A Lifelong Bromance with Books
Levar Burton started it all. I remember being in second grade when Reading Rainbow would come on. That theme song alone just made it so appealing to read; it made books sound like these amazing mystical things that would transport you to another dimension. I discovered dinosaurs through books, and how could any second grader resist dinosaurs? Later on Jerry Spinelli would really ignite my bromance with books with a book called Maniac Magee. But if any one person had the biggest influence on me, it was my dad. On weekends he would seen my sisters and I to the thrift store to find anything of value, and he always sent us to the book aisles to pick out what we wanted. I started my book collection with books by Michael Crichton, who gave us Jurassic Park – again with the dinosaurs!

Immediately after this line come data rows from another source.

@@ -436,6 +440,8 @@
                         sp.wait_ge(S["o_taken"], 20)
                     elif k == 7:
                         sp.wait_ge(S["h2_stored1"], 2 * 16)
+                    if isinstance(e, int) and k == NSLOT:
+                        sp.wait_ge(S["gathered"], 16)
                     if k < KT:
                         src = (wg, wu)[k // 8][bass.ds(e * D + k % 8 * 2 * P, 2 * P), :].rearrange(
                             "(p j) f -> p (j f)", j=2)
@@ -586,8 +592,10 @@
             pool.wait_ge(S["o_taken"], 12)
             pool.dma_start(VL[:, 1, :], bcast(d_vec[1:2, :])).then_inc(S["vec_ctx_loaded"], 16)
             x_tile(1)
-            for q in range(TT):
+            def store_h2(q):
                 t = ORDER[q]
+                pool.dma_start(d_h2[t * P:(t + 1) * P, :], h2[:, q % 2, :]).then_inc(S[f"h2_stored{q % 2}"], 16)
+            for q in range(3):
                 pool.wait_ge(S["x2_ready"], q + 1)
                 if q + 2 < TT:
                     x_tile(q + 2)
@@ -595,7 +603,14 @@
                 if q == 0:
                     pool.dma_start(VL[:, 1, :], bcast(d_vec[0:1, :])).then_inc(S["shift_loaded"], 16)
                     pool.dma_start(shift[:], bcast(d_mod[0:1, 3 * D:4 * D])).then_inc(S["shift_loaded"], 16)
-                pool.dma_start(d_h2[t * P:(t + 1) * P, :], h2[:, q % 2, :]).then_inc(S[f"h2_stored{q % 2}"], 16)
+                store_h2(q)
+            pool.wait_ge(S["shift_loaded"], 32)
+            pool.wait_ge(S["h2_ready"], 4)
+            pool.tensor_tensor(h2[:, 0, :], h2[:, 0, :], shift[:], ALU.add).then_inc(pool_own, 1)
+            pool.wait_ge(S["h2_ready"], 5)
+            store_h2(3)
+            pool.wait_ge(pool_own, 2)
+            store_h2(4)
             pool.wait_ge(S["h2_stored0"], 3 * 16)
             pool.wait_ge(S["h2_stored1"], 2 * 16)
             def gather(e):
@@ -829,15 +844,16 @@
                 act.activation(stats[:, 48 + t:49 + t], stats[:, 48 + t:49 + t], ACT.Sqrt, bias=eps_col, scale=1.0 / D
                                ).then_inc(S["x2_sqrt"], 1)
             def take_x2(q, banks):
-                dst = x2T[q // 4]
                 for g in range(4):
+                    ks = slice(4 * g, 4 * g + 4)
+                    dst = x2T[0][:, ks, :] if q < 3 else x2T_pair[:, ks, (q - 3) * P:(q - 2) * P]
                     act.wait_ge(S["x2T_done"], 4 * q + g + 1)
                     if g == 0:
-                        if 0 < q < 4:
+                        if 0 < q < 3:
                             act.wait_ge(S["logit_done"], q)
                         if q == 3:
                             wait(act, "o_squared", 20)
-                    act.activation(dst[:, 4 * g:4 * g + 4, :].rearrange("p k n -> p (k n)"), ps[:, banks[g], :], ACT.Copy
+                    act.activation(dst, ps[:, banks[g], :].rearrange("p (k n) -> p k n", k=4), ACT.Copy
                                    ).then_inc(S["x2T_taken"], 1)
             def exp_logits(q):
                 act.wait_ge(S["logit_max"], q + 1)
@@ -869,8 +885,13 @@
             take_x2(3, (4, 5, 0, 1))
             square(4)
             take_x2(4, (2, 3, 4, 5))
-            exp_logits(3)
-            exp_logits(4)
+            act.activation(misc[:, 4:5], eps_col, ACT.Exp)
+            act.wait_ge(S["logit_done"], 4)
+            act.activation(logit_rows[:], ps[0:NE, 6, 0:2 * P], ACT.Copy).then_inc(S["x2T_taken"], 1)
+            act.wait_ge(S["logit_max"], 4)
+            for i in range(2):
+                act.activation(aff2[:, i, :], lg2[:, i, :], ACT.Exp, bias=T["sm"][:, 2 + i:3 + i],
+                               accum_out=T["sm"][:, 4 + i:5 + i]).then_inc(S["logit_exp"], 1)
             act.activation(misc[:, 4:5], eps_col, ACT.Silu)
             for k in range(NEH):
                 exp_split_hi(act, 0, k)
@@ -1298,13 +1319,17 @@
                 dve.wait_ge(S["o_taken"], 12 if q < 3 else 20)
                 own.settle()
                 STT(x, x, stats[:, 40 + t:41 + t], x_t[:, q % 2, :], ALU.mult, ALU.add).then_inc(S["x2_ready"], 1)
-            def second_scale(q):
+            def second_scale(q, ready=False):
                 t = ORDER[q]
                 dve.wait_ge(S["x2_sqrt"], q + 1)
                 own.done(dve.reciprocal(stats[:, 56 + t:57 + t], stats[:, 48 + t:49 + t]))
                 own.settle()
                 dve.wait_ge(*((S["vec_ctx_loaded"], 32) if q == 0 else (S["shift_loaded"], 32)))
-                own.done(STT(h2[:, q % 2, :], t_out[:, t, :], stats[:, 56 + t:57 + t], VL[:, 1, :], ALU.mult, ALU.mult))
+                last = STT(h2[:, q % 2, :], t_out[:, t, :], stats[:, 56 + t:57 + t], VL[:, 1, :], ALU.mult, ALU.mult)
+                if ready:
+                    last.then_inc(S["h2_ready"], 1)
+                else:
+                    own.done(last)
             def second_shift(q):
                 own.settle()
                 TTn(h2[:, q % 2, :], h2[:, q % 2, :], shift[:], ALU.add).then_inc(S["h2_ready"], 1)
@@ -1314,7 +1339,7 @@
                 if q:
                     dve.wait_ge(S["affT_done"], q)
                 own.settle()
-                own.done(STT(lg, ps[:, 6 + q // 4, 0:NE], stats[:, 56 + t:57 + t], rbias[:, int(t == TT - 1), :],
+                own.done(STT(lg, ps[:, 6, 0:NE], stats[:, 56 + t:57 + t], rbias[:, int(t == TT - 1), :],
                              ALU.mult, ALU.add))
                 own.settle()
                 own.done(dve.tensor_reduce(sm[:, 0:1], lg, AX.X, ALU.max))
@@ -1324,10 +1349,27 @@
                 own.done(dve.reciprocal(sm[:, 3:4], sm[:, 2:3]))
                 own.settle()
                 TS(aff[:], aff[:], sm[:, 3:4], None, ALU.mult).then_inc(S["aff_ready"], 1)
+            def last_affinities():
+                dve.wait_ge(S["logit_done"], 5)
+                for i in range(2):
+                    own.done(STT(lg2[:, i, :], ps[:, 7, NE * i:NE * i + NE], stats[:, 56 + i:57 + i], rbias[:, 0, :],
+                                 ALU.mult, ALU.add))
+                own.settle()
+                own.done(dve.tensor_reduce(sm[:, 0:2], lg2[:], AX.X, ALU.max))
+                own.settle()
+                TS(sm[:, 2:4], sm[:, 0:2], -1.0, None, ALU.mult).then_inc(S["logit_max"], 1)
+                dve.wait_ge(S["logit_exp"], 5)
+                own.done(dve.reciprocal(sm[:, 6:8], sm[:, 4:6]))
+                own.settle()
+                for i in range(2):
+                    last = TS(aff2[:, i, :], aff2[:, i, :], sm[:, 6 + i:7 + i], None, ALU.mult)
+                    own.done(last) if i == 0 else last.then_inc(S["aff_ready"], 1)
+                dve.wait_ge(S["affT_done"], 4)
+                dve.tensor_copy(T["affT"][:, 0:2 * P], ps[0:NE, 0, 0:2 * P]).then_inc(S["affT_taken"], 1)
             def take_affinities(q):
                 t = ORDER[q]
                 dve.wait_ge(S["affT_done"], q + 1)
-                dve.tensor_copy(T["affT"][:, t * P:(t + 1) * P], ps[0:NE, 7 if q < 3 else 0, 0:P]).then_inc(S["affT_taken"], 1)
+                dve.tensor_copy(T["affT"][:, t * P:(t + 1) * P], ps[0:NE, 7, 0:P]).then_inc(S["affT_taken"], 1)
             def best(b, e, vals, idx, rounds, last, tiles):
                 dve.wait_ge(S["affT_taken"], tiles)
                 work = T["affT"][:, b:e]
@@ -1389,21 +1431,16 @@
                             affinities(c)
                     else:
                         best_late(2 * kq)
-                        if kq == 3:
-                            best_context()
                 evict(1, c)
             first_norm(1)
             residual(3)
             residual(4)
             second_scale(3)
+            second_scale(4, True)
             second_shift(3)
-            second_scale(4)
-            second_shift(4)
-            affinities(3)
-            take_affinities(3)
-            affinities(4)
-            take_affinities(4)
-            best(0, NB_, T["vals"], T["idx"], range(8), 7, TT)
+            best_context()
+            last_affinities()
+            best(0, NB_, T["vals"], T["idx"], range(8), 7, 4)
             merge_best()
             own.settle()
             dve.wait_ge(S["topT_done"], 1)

But from Crichton on I discovered better authors and books that I thought I would never read. John Grisham kept me company in 8th grade; later I discovered Stephen King and then I found that dead authors wrote some of the best books in the universe – my favorites being Cervantes, Dostoyevsky, and Tolstoy. I began going on these thrift store raids myself and wandered the aisles of the many used book stores in my city looking for everything that stood out to me. I can easily drop 5 bucks for a stack of books as tall as a five year old. You know how some people will wait for a movie to come out on DVD? I wait for books to come out on Salvation Army.
I’m 25 years old now and basically live in a library, books just occupying as much shelf space on my entire wall and spilling onto the floor in stacks. To think that there are people who have collected even more books than I have just astounds me. I don’t even think I will outlive the books that I’ve amassed throughout the years so I tend to be very picky about what I buy. I did the math – human beings on average have only hundreds of thousands of hours to live on this planet. I figure that to get my money’s worth from the things that I purchase, I better enjoy them as much as I possibly can. I don’t but a Playstation 3 because I have books in my room I haven’t even opened yet, DVDs I’ve only seen twice, music I’ve listened to once. While I do play video games, I’ll only play at a friend’s house or online when I don’t really feel like reading. But for me,actually investing in a gaming system would be pointless. Can you imagine the amount of time I would have to spend on a PS3, mastering all the video games available, to get my money’s worth? Now, maybe if I lived a couple hundred years I might gives video games a shot. I think people have to pick and choose their interests; mine were pretty much chosen a long time ago.